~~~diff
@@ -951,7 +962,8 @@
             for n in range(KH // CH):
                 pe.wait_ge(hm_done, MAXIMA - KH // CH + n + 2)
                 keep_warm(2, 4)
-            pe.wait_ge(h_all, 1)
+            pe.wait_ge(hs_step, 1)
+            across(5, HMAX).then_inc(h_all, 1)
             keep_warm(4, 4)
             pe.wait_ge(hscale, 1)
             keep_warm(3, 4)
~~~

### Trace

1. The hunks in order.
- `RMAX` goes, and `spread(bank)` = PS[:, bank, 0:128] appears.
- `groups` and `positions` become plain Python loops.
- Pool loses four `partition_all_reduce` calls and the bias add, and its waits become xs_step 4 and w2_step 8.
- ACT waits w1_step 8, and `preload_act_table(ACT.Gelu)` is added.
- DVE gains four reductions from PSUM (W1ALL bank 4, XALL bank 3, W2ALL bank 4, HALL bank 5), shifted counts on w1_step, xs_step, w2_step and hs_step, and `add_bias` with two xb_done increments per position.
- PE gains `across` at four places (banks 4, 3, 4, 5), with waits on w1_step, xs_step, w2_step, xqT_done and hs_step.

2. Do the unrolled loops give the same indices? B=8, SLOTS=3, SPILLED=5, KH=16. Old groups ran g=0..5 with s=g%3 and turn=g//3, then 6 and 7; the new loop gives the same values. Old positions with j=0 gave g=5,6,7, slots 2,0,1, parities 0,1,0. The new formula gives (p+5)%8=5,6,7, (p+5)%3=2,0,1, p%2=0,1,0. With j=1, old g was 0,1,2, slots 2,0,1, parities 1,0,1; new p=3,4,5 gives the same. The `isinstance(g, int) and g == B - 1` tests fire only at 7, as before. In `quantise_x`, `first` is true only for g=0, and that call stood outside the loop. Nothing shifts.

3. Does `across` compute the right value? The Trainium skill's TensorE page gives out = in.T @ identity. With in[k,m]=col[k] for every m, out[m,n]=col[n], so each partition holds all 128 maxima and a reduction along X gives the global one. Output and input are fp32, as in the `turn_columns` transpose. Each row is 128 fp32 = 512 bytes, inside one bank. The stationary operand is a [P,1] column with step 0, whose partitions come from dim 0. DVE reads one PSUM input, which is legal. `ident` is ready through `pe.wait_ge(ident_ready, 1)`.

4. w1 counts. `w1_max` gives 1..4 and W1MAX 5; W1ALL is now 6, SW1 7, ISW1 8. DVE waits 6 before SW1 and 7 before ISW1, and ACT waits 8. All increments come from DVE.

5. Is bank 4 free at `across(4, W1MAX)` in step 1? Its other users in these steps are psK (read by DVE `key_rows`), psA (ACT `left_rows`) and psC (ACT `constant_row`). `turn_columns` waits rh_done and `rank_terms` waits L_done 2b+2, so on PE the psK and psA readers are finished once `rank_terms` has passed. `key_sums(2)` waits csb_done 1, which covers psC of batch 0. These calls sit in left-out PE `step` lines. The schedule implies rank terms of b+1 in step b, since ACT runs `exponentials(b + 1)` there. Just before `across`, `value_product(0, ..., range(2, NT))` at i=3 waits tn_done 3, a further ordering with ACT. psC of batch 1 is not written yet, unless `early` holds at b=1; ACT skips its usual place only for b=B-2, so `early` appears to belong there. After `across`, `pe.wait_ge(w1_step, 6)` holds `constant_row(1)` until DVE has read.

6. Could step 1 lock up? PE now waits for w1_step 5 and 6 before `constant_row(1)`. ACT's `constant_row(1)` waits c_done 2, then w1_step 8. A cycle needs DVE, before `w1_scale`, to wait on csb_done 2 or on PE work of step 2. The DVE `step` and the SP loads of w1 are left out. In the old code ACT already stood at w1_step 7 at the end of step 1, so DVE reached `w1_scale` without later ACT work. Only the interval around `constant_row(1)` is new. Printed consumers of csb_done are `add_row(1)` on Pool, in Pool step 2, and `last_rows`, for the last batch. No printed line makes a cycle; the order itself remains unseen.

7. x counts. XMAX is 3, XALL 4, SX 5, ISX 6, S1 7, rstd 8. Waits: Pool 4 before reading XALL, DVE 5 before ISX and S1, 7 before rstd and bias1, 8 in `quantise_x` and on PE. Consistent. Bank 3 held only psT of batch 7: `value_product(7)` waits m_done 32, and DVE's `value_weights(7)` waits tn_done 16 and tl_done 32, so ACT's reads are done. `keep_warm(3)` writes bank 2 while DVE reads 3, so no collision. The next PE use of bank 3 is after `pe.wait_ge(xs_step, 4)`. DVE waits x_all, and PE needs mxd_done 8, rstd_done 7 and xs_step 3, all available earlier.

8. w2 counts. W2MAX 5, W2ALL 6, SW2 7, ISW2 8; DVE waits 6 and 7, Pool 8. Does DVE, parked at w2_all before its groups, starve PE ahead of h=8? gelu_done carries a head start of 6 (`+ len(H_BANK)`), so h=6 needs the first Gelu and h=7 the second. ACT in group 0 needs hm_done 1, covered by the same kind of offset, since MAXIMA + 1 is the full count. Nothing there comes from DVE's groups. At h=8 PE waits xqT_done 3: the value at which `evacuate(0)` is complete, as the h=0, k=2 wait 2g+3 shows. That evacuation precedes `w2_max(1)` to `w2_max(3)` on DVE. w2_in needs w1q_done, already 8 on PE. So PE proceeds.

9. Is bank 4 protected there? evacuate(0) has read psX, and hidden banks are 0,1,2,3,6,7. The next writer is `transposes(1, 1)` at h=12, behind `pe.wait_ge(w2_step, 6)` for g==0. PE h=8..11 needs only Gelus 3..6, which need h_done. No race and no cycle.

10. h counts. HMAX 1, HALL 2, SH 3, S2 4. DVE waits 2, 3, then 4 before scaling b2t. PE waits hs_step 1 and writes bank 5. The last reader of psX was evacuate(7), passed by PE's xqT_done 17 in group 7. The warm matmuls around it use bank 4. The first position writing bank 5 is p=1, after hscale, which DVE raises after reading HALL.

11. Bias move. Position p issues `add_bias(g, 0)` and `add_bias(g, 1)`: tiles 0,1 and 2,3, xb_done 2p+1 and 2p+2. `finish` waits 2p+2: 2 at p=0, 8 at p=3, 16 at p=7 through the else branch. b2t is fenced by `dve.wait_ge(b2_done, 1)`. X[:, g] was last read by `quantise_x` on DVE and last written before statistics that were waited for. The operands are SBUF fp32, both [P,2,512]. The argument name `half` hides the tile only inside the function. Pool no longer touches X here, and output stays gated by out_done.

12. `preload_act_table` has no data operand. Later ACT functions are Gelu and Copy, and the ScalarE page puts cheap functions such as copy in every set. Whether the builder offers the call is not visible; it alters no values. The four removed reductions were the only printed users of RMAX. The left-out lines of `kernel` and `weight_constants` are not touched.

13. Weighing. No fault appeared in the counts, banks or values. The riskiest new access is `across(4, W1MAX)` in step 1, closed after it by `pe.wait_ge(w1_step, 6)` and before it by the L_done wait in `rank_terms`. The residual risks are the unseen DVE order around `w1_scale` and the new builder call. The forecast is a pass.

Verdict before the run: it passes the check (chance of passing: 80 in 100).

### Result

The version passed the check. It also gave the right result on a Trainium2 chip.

§ §

Work instruction. Retype every line of the material exactly.

Final answer.
~~~diff
@@ -951,7 +962,8 @@
             for n in range(KH // CH):
                 pe.wait_ge(hm_done, MAXIMA - KH // CH + n + 2)
                 keep_warm(2, 4)
-            pe.wait_ge(h_all, 1)
+            pe.wait_ge(hs_step, 1)
+            across(5, HMAX).then_inc(h_all, 1)
             keep_warm(4, 4)
             pe.wait_ge(hscale, 1)
             keep_warm(3, 4)
~~~

### Trace

1. The hunks in order.
- `RMAX` goes, and `spread(bank)` = PS[:, bank, 0:128] appears.
- `groups` and `positions` become plain Python loops.
- Pool loses four `partition_all_reduce` calls and the bias add, and its waits become xs_step 4 and w2_step 8.
- ACT waits w1_step 8, and `preload_act_table(ACT.Gelu)` is added.
- DVE gains four reductions from PSUM (W1ALL bank 4, XALL bank 3, W2ALL bank 4, HALL bank 5), shifted counts on w1_step, xs_step, w2_step and hs_step, and `add_bias` with two xb_done increments per position.
- PE gains `across` at four places (banks 4, 3, 4, 5), with waits on w1_step, xs_step, w2_step, xqT_done and hs_step.

2. Do the unrolled loops give the same indices? B=8, SLOTS=3, SPILLED=5, KH=16. Old groups ran g=0..5 with s=g%3 and turn=g//3, then 6 and 7; the new loop gives the same values. Old positions with j=0 gave g=5,6,7, slots 2,0,1, parities 0,1,0. The new formula gives (p+5)%8=5,6,7, (p+5)%3=2,0,1, p%2=0,1,0. With j=1, old g was 0,1,2, slots 2,0,1, parities 1,0,1; new p=3,4,5 gives the same. The `isinstance(g, int) and g == B - 1` tests fire only at 7, as before. In `quantise_x`, `first` is true only for g=0, and that call stood outside the loop. Nothing shifts.

3. Does `across` compute the right value? The Trainium skill's TensorE page gives out = in.T @ identity. With in[k,m]=col[k] for every m, out[m,n]=col[n], so each partition holds all 128 maxima and a reduction along X gives the global one. Output and input are fp32, as in the `turn_columns` transpose. Each row is 128 fp32 = 512 bytes, inside one bank. The stationary operand is a [P,1] column with step 0, whose partitions come from dim 0. DVE reads one PSUM input, which is legal. `ident` is ready through `pe.wait_ge(ident_ready, 1)`.

4. w1 counts. `w1_max` gives 1..4 and W1MAX 5; W1ALL is now 6, SW1 7, ISW1 8. DVE waits 6 before SW1 and 7 before ISW1, and ACT waits 8. All increments come from DVE.

5. Is bank 4 free at `across(4, W1MAX)` in step 1? Its other users in these steps are psK (read by DVE `key_rows`), psA (ACT `left_rows`) and psC (ACT `constant_row`). `turn_columns` waits rh_done and `rank_terms` waits L_done 2b+2, so on PE the psK and psA readers are finished once `rank_terms` has passed. `key_sums(2)` waits csb_done 1, which covers psC of batch 0. These calls sit in left-out PE `step` lines. The schedule implies rank terms of b+1 in step b, since ACT runs `exponentials(b + 1)` there. Just before `across`, `value_product(0, ..., range(2, NT))` at i=3 waits tn_done 3, a further ordering with ACT. psC of batch 1 is not written yet, unless `early` holds at b=1; ACT skips its usual place only for b=B-2, so `early` appears to belong there. After `across`, `pe.wait_ge(w1_step, 6)` holds `constant_row(1)` until DVE has read.

6. Could step 1 lock up? PE now waits for w1_step 5 and 6 before `constant_row(1)`. ACT's `constant_row(1)` waits c_done 2, then w1_step 8. A cycle needs DVE, before `w1_scale`, to wait on csb_done 2 or on PE work of step 2. The DVE `step` and the SP loads of w1 are left out. In the old code ACT already stood at w1_step 7 at the end of step 1, so DVE reached `w1_scale` without later ACT work. Only the interval around `constant_row(1)` is new. Printed consumers of csb_done are `add_row(1)` on Pool, in Pool step 2, and `last_rows`, for the last batch. No printed line makes a cycle; the order itself remains unseen.

7. x counts. XMAX is 3, XALL 4, SX 5, ISX 6, S1 7, rstd 8. Waits: Pool 4 before reading XALL, DVE 5 before ISX and S1, 7 before rstd and bias1, 8 in `quantise_x` and on PE. Consistent. Bank 3 held only psT of batch 7: `value_product(7)` waits m_done 32, and DVE's `value_weights(7)` waits tn_done 16 and tl_done 32, so ACT's reads are done. `keep_warm(3)` writes bank 2 while DVE reads 3, so no collision. The next PE use of bank 3 is after `pe.wait_ge(xs_step, 4)`. DVE waits x_all, and PE needs mxd_done 8, rstd_done 7 and xs_step 3, all available earlier.

8. w2 counts. W2MAX 5, W2ALL 6, SW2 7, ISW2 8; DVE waits 6 and 7, Pool 8. Does DVE, parked at w2_all before its groups, starve PE ahead of h=8? gelu_done carries a head start of 6 (`+ len(H_BANK)`), so h=6 needs the first Gelu and h=7 the second. ACT in group 0 needs hm_done 1, covered by the same kind of offset, since MAXIMA + 1 is the full count. Nothing there comes from DVE's groups. At h=8 PE waits xqT_done 3: the value at which `evacuate(0)` is complete, as the h=0, k=2 wait 2g+3 shows. That evacuation precedes `w2_max(1)` to `w2_max(3)` on DVE. w2_in needs w1q_done, already 8 on PE. So PE proceeds.

9. Is bank 4 protected there? evacuate(0) has read psX, and hidden banks are 0,1,2,3,6,7. The next writer is `transposes(1, 1)` at h=12, behind `pe.wait_ge(w2_step, 6)` for g==0. PE h=8..11 needs only Gelus 3..6, which need h_done. No race and no cycle.

10. h counts. HMAX 1, HALL 2, SH 3, S2 4. DVE waits 2, 3, then 4 before scaling b2t. PE waits hs_step 1 and writes bank 5. The last reader of psX was evacuate(7), passed by PE's xqT_done 17 in group 7. The warm matmuls around it use bank 4. The first position writing bank 5 is p=1, after hscale, which DVE raises after reading HALL.

11. Bias move. Position p issues `add_bias(g, 0)` and `add_bias(g, 1)`: tiles 0,1 and 2,3, xb_done 2p+1 and 2p+2. `finish` waits 2p+2: 2 at p=0, 8 at p=3, 16 at p=7 through the else branch. b2t is fenced by `dve.wait_ge(b2_done, 1)`. X[:, g] was last read by `quantise_x` on DVE and last written before statistics that were waited for. The operands are SBUF fp32, both [P,2,512]. The argument name `half` hides the tile only inside the function. Pool no longer touches X here, and output stays gated by out_done.

12. `preload_act_table` has no data operand. Later ACT functions are Gelu and Copy, and the ScalarE page puts cheap functions such as copy in every set. Whether the builder offers the call is not visible; it alters no values. The four removed reductions were the only printed users of RMAX. The left-out lines of `kernel` and `weight_constants` are not touched.

13. Weighing. No fault appeared in the counts, banks or values. The riskiest new access is `across(4, W1MAX)` in step 1, closed after it by `pe.wait_ge(w1_step, 6)` and before it by the L_done wait in `rank_terms`. The residual risks are the unseen DVE order around `w1_scale` and the new builder call. The forecast is a pass.

Verdict before the run: it passes the check (chance of passing: 80 in 100).

### Result

The version passed the check. It also gave the right result on a Trainium2 chip.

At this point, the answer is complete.